Classique. Seulement, en pigeant dans le grand buffet des croyances, les professionnels occidentaux ont plus souvent tendance à trouver du réconfort du côté du bouddhisme. Méditation et accomplissement personnel y font bon ménage, sans heurter la vie courante.

L'islam demeure plutôt rare comme choix, ne serait-ce qu'en raison de ses légendaires contraintes, à commencer par les cinq prières quotidiennes. Le recensement de 2001 estimait à moins de 5000 le nombre de Québécois «pure laine» convertis à cette religion comptant alors environ 108 000 fidèles au Québec. Le plus souvent la conversion s'explique par un mariage.

«L'islam, j'y pensais depuis un an ou deux, dit Chantal Jolis, maintenant divorcée. Je lisais déjà le Coran. J'observais mes amis musulmans. Et puis, le fait que cette religion soit si décriée rajoutait de l'intérêt, je veux dire de la curiosité.»

La réaction de l'entourage la réconforte. Son ex, l'animateur Michel Désautels, aurait «compris», comme le plus vieux de leurs deux enfants adultes, tandis que le plus jeune se révélait «très, très, très surpris», tout en respectant son choix. Personne ne lui en parle au travail.
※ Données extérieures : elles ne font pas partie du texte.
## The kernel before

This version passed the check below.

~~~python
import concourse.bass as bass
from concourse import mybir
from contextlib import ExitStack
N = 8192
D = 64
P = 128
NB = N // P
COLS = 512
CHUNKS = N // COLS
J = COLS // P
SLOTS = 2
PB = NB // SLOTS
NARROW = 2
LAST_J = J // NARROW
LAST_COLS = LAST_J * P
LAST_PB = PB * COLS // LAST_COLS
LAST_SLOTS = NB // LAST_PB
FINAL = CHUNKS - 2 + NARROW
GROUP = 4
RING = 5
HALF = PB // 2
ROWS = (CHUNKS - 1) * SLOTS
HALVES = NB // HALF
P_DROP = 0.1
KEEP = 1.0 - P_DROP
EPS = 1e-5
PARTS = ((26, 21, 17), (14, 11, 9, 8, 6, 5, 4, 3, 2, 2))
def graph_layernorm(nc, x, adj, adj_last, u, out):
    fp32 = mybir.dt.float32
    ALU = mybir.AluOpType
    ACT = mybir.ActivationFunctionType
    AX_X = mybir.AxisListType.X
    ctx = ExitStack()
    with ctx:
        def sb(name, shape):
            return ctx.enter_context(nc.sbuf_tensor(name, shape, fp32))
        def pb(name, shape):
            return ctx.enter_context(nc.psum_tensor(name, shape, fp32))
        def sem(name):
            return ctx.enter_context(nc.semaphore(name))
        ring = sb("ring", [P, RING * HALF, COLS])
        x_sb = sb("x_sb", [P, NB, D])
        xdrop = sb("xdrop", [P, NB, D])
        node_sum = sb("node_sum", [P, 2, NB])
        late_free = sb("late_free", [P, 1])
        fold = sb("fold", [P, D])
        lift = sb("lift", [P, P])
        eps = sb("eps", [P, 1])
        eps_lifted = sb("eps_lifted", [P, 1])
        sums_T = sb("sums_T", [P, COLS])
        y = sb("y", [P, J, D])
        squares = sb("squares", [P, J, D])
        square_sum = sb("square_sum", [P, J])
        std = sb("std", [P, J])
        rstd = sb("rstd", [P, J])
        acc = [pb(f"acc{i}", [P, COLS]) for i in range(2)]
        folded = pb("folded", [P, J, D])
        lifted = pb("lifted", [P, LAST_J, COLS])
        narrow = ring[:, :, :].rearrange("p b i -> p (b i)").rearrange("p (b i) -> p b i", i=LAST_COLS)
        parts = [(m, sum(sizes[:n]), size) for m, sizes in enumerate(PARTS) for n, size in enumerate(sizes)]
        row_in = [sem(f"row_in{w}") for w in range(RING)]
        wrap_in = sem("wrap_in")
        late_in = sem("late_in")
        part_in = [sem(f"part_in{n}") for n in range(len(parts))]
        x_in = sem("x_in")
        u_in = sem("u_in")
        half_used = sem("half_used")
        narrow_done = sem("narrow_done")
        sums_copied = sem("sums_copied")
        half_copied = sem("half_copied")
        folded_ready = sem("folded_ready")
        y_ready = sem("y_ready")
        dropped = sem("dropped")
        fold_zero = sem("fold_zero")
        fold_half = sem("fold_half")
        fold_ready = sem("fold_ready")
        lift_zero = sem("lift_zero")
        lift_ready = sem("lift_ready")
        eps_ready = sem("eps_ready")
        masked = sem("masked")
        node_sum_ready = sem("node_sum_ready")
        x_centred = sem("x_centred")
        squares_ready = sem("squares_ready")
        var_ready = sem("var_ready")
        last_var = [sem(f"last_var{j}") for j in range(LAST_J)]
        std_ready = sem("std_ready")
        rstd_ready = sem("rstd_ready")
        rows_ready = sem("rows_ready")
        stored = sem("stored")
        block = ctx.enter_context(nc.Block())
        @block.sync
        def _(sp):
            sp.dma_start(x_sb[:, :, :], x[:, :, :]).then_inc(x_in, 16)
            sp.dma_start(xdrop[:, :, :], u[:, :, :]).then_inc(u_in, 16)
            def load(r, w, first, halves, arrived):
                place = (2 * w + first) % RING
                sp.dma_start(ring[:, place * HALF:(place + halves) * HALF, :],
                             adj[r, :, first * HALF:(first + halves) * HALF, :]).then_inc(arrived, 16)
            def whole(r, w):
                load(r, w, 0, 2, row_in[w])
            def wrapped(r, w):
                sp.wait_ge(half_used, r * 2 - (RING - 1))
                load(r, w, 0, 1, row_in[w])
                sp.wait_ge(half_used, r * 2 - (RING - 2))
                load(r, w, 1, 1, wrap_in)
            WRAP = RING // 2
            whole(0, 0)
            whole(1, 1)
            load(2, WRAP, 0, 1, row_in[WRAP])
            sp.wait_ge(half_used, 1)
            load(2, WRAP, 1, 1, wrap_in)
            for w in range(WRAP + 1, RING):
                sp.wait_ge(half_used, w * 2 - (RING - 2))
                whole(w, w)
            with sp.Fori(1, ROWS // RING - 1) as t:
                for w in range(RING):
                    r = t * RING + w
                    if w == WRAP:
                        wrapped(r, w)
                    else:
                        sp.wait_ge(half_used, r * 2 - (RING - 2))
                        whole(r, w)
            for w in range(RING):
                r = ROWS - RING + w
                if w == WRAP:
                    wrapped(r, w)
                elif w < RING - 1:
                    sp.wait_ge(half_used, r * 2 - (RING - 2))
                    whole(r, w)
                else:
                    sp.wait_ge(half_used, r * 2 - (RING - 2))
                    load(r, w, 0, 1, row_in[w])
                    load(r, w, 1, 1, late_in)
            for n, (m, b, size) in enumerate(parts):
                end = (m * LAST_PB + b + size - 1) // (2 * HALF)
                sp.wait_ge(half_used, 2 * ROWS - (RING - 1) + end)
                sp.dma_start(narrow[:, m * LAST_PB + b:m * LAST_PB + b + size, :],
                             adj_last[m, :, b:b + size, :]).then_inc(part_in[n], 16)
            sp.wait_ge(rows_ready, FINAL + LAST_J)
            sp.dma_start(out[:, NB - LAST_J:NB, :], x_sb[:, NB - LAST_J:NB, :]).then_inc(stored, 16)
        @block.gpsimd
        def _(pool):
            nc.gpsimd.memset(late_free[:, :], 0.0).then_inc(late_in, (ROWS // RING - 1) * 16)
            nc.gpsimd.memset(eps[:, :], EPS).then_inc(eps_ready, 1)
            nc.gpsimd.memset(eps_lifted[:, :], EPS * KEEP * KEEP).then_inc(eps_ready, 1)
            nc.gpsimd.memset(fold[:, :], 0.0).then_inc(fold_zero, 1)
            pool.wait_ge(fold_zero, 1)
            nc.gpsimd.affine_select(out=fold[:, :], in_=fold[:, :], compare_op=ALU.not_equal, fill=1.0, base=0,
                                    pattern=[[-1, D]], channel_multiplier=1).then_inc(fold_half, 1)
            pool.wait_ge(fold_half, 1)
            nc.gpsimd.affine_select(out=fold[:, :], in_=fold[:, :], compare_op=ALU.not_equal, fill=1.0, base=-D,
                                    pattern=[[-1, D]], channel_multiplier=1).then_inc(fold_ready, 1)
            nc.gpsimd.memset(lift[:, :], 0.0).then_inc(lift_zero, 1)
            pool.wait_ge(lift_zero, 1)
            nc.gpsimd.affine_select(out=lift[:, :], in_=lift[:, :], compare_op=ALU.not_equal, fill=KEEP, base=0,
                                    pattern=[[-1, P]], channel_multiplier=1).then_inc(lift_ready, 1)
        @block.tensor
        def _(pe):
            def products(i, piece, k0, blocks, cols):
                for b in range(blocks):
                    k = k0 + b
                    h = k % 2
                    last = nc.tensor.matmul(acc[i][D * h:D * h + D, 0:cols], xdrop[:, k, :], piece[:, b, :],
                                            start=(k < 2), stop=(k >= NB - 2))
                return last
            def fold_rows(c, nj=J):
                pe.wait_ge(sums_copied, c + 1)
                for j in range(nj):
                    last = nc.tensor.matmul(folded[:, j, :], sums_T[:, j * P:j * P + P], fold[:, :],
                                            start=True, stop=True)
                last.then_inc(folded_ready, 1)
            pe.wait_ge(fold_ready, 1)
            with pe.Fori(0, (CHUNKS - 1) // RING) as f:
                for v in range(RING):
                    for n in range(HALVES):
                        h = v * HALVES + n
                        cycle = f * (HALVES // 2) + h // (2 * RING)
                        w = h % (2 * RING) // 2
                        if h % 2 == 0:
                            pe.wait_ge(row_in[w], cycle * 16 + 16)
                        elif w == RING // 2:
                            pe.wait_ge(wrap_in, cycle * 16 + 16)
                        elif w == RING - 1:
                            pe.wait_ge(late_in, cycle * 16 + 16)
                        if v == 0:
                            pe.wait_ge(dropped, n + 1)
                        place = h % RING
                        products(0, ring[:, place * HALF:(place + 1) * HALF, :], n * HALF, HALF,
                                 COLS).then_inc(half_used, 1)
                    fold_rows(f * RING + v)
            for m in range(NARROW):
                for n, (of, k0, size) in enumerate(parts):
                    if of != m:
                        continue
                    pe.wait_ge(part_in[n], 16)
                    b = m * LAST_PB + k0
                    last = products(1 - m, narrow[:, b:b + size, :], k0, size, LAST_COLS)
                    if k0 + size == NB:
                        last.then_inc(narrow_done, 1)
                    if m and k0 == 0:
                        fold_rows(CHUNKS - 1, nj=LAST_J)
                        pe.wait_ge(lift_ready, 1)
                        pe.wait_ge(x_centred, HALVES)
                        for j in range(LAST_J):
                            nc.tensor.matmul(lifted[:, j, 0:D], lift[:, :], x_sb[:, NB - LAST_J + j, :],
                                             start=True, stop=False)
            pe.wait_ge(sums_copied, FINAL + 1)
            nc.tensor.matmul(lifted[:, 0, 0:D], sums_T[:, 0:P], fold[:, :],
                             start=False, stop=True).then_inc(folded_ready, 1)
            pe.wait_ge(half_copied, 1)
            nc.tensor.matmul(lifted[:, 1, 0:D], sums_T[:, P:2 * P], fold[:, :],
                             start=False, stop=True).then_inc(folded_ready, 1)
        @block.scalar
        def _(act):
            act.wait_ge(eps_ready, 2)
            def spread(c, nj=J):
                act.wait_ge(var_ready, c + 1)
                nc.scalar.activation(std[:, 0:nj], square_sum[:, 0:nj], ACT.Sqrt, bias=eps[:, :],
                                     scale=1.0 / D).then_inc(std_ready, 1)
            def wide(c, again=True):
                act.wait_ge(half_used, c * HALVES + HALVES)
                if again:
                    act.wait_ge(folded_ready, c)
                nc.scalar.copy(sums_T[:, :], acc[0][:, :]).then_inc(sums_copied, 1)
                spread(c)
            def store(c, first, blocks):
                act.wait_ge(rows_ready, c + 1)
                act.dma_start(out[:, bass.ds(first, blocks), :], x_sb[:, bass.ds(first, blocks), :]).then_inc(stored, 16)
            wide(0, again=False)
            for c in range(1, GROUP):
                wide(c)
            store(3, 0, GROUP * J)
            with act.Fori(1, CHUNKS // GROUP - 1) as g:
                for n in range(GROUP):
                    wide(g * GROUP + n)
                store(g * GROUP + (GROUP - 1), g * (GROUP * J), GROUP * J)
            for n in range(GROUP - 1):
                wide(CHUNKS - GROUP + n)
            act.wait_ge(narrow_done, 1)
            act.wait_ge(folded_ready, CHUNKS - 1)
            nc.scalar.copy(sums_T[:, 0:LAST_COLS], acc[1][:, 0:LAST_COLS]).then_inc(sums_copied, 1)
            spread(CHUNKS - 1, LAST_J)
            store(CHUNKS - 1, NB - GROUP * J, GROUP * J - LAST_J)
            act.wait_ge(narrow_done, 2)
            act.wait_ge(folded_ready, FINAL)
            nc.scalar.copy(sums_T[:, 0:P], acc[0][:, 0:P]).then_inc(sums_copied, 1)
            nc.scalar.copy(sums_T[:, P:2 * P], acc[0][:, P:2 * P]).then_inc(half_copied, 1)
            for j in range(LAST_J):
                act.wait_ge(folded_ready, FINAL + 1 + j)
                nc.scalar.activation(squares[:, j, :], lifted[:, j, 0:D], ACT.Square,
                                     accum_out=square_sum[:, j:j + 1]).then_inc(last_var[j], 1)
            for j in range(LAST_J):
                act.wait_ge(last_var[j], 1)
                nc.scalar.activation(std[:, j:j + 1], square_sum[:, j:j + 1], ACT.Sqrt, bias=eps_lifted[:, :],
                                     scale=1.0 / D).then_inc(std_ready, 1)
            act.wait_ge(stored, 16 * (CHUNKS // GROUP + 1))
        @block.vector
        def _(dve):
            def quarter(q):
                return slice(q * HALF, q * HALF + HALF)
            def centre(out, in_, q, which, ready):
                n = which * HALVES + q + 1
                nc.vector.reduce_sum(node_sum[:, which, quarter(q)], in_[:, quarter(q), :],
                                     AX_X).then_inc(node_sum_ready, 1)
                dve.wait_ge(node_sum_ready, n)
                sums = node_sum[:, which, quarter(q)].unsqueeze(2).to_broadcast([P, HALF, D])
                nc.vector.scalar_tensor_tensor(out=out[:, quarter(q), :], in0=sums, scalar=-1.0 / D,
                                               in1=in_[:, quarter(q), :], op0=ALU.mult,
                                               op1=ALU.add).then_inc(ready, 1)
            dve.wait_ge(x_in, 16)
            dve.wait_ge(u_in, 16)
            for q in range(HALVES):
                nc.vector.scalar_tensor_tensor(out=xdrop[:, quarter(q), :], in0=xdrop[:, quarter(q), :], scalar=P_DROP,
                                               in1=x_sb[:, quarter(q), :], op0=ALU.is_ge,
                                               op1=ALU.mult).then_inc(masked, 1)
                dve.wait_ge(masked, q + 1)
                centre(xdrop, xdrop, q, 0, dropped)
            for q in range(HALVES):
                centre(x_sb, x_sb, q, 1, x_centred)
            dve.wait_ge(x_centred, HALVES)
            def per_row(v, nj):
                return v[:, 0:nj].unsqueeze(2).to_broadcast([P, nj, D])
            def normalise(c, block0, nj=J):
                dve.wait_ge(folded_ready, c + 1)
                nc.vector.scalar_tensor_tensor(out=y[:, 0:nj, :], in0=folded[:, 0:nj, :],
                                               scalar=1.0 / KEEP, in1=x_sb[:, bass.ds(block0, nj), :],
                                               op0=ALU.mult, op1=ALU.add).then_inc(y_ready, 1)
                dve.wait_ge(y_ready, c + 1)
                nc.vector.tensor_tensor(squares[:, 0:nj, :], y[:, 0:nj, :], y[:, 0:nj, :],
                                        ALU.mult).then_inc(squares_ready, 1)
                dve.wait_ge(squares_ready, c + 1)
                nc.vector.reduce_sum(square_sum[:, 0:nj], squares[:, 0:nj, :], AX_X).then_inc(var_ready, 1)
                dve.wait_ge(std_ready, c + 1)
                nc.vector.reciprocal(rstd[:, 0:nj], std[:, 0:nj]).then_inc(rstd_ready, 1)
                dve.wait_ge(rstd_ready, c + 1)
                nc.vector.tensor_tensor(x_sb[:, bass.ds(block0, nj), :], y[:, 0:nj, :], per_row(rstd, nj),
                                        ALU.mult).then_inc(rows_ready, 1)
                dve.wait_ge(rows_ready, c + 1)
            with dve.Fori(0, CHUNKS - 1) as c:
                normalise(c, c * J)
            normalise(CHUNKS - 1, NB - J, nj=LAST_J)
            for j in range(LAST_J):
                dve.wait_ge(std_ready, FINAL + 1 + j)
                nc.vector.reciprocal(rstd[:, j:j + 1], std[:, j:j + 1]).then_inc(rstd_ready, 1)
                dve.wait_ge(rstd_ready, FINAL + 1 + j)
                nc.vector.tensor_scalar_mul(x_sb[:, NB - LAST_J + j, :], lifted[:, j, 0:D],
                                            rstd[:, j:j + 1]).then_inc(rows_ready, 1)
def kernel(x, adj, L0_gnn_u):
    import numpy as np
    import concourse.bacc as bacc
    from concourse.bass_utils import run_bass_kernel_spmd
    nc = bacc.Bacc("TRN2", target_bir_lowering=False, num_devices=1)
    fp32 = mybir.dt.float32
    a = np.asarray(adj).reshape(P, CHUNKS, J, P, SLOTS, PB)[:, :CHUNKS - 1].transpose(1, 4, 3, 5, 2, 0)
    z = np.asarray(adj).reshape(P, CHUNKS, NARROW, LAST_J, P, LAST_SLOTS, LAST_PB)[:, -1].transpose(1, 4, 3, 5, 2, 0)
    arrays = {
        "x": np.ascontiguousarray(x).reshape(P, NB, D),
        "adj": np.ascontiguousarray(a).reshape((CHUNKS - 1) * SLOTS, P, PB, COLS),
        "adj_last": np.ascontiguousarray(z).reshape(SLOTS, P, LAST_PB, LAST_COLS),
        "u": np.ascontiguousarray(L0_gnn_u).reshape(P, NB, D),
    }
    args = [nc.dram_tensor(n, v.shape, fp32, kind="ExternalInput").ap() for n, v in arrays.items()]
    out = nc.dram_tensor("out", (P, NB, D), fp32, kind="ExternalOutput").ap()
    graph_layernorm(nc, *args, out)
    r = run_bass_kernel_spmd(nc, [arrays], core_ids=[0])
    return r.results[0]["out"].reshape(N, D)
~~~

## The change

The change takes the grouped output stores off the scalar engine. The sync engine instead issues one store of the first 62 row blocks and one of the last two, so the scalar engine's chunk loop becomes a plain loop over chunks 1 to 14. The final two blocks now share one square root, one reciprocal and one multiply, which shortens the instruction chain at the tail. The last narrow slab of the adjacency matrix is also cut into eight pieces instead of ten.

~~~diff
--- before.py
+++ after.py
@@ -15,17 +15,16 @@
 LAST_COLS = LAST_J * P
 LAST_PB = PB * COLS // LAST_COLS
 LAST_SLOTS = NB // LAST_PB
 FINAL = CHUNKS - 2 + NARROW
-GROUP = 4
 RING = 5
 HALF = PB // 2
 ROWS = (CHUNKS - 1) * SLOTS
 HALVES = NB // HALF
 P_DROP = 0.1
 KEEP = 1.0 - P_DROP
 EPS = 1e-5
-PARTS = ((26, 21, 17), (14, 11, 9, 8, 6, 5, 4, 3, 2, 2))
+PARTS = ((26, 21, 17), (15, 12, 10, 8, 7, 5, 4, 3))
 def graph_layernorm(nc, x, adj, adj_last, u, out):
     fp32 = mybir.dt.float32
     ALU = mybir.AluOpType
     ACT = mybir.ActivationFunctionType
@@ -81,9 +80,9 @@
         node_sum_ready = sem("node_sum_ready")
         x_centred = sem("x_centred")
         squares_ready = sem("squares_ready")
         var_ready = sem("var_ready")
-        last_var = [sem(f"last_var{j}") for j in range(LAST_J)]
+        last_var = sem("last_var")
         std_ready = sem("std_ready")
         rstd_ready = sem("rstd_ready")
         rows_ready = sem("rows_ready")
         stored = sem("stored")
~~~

Des amis ont mal réagi en rappelant le foulard, le niqab, la burqa, la polygamie, la charia et on en passe et des pires, des fous de Dieu aux crimes d'honneur.

«Si j'avais 30 ans, je ne me serais pas sentie aussi libre d'adhérer à cette religion exigeante. Je me sens tout à fait capable de faire les choses à ma façon et de demeurer complètement libre. À l'essence, l'islam prône quoi? La tolérance, l'amour, la charité. Je ne peux pas être contre ça. Je ne cautionne évidemment pas les gestes extrémistes. Je crois qu'il faut voter à visage découvert. Je n'ai même pas l'intention de me voiler. Je cherche encore dans le Coran l'endroit où il est dit de porter le voile.»

Quelques courriels négatifs ont suivi la première confidence radiophonique alors que les réactions auraient été largement positives après le passage chez Bazzo.tv. La recherchiste de l'émission lui a téléphoné pendant l'entrevue au Devoir pour lui faire part des commentaires positifs des téléspectateurs.

«Tout cela demeure anecdotique, enchaîne l'animatrice. Il faut creuser. L'islam permet un accès direct à Dieu. Il y a là un aspect mystérieux et moyenâgeux qui me touche profondément. On ne peut pas adhérer à une religion uniquement par le mental. Le corps, au sens très large, demeure très important. Il faut ressentir les vérités.»

On a des idées, mais on est dans ses croyances. Elles habitent le croyant et vice-versa. «J'ai rarement trouvé autant de paix que dans une mosquée», dit la nouvelle fidèle en soulignant l'importance de la beauté dans ses choix, l'éthique et l'esthétique ne faisant qu'un. Elle confie développer une prédilection pour le soufisme, cette branche plus mystique de son nouveau monde.

Cela dit, le prosélytisme, non merci. Pour l'instant, Chantal Jolis ne cherche a entraîner personne du côté d'Allah. Ben Laden, lui, invitait récemment les Américains à se convertir à l'islam. Elle rigole de la remarque. «Je me trouve au tout début d'un voyage spirituel qui n'engage que moi», répond-elle calmement.

Franche, sereine, elle avoue respecter mollement les cinq piliers fondamentaux de sa nouvelle foi (la profession de foi, la prière, la charité, le jeûne et le pèlerinage à La Mecque). Elle ne lit pas encore l'arabe. Elle ne prie pas le jour à Radio-Canada. Pour des raison de santé, elle ne suit pas le jeûne du Ramadan, commencé jeudi, jour de la rencontre. Elle boit encore de l'alcool et fume toujours.

La musulmane Chantal Jolis garde même un certain sens critique par rapport à sa nouvelle religion. Bien sûr, elle croit que Dieu a dicté le Coran à Mahomet. En même temps, elle relativise certains éléments. «C'est un curieux livre, très violent. La place de la femme pose aussi problème. Il y a des difficultés. J'ai donc envie d'étudier tout cela. Je suis convertie, mais le gros du travail reste à faire.»